If B has notice of a prior grantee, a notice statute would be applicable. Therefore,
B would not prevail over A because B would have notice of A’s prior deed.
o protects subsequent purchasers without notice
o protects a subsequent purchaser against prior unrecorded instruments even though
the subsequent purchaser fails to record
o Example: O, owner of Blackacre, conveys Blackacre to A, who does not record
the deed. O subsequently conveys Blackacre to B for a valuable
consideration. B has no knowledge of A’s deed. Under a notice statute, B prevails
over A even though B does not record the deed from O to B.
o Virtue of a notice statute is its fairness as between two conflicting claimants
o Whether the subsequent purchaser has notice depends on facts not on record
o Notice statutes are less efficient than race statutes
o Example 3, for instance, suppose that, after the conveyance to B and before B
records, A records his deed. Thereafter C desires to purchase from B. C, searching
title, would find A’s deed on record, and C then would have to ascertain from
facts off the record whether B had notice of A’s deed. If B did not have notice, B
prevails over A, and C can buy from B and then, standing in B’s shoes, prevail
over A.
Race-notice statute
o A subsequent purchaser is protected against prior unrecorded instruments only if
the subsequent purchaser (1) is without notice of the prior instrument and (2)
records before the prior instrument is record.
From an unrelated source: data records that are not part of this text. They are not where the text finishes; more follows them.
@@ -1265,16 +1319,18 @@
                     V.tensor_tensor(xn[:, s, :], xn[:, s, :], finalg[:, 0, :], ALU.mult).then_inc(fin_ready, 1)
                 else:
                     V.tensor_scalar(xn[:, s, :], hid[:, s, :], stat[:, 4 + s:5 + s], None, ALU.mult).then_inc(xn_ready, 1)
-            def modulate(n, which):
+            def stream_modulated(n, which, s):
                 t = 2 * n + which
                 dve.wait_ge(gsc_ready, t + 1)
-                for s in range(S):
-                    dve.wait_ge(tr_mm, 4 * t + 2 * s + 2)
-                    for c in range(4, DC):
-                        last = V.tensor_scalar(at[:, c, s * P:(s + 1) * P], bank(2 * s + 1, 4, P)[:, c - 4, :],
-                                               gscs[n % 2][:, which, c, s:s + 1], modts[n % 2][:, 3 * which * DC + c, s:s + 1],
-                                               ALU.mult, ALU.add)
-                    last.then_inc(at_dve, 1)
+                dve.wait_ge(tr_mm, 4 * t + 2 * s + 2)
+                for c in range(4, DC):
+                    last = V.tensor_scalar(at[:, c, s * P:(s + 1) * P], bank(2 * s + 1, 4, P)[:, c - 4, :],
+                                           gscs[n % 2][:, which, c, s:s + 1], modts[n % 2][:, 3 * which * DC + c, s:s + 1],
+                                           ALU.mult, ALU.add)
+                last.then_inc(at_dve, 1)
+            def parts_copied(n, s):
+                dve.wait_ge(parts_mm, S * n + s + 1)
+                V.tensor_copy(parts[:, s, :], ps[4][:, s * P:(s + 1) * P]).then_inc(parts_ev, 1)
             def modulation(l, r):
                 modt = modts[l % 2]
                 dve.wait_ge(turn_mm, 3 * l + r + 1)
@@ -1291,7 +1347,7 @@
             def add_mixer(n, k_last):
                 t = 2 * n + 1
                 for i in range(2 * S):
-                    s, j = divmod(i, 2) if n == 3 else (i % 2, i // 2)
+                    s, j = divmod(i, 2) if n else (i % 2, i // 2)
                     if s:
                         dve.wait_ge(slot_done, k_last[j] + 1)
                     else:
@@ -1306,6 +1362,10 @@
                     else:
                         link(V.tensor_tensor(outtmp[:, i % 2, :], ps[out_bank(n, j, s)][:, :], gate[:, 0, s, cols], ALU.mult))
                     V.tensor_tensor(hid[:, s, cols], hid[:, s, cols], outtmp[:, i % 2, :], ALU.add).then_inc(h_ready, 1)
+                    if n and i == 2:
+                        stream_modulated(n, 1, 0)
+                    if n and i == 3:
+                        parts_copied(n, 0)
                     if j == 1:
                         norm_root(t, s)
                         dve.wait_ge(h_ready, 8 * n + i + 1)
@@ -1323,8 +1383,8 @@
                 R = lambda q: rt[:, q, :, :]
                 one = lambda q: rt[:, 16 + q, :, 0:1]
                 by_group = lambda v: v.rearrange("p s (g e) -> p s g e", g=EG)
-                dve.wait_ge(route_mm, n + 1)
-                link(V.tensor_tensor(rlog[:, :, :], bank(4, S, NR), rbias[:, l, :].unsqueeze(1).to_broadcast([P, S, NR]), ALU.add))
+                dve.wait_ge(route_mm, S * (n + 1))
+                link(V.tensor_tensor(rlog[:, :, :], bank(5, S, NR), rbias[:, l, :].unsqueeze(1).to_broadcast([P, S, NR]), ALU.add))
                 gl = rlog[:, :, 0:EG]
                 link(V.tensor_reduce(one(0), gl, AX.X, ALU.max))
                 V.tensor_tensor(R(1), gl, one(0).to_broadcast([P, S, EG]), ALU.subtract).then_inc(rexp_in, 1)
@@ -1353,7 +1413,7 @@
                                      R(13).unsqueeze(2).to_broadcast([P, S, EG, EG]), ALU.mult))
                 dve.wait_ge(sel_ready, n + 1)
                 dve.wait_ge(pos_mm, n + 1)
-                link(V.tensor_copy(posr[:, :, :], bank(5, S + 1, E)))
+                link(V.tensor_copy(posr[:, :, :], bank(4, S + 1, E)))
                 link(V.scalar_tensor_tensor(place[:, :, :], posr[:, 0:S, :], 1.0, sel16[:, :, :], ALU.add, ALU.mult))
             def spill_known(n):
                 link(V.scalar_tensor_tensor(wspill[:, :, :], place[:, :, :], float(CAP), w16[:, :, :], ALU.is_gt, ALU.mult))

o Incorporates feature of both a notice statute and a race statute
o Example 4. O, owner of Blackacre, conveys Blackacre to A, who does not record
the deed. O subsequently conveys Blackacre to B, who does not know of A’s
deed. Then A records. Then B records. A prevails over B because, even though B
had no notice of A’s deed, B did not record before A did.
o Tends to eliminate lawsuits turning on extrinsic evidence about which deed was
delivered first
o race-notice statute is preferable because, by punishing nonrecording, it provides
motivation to record, making the public records complete.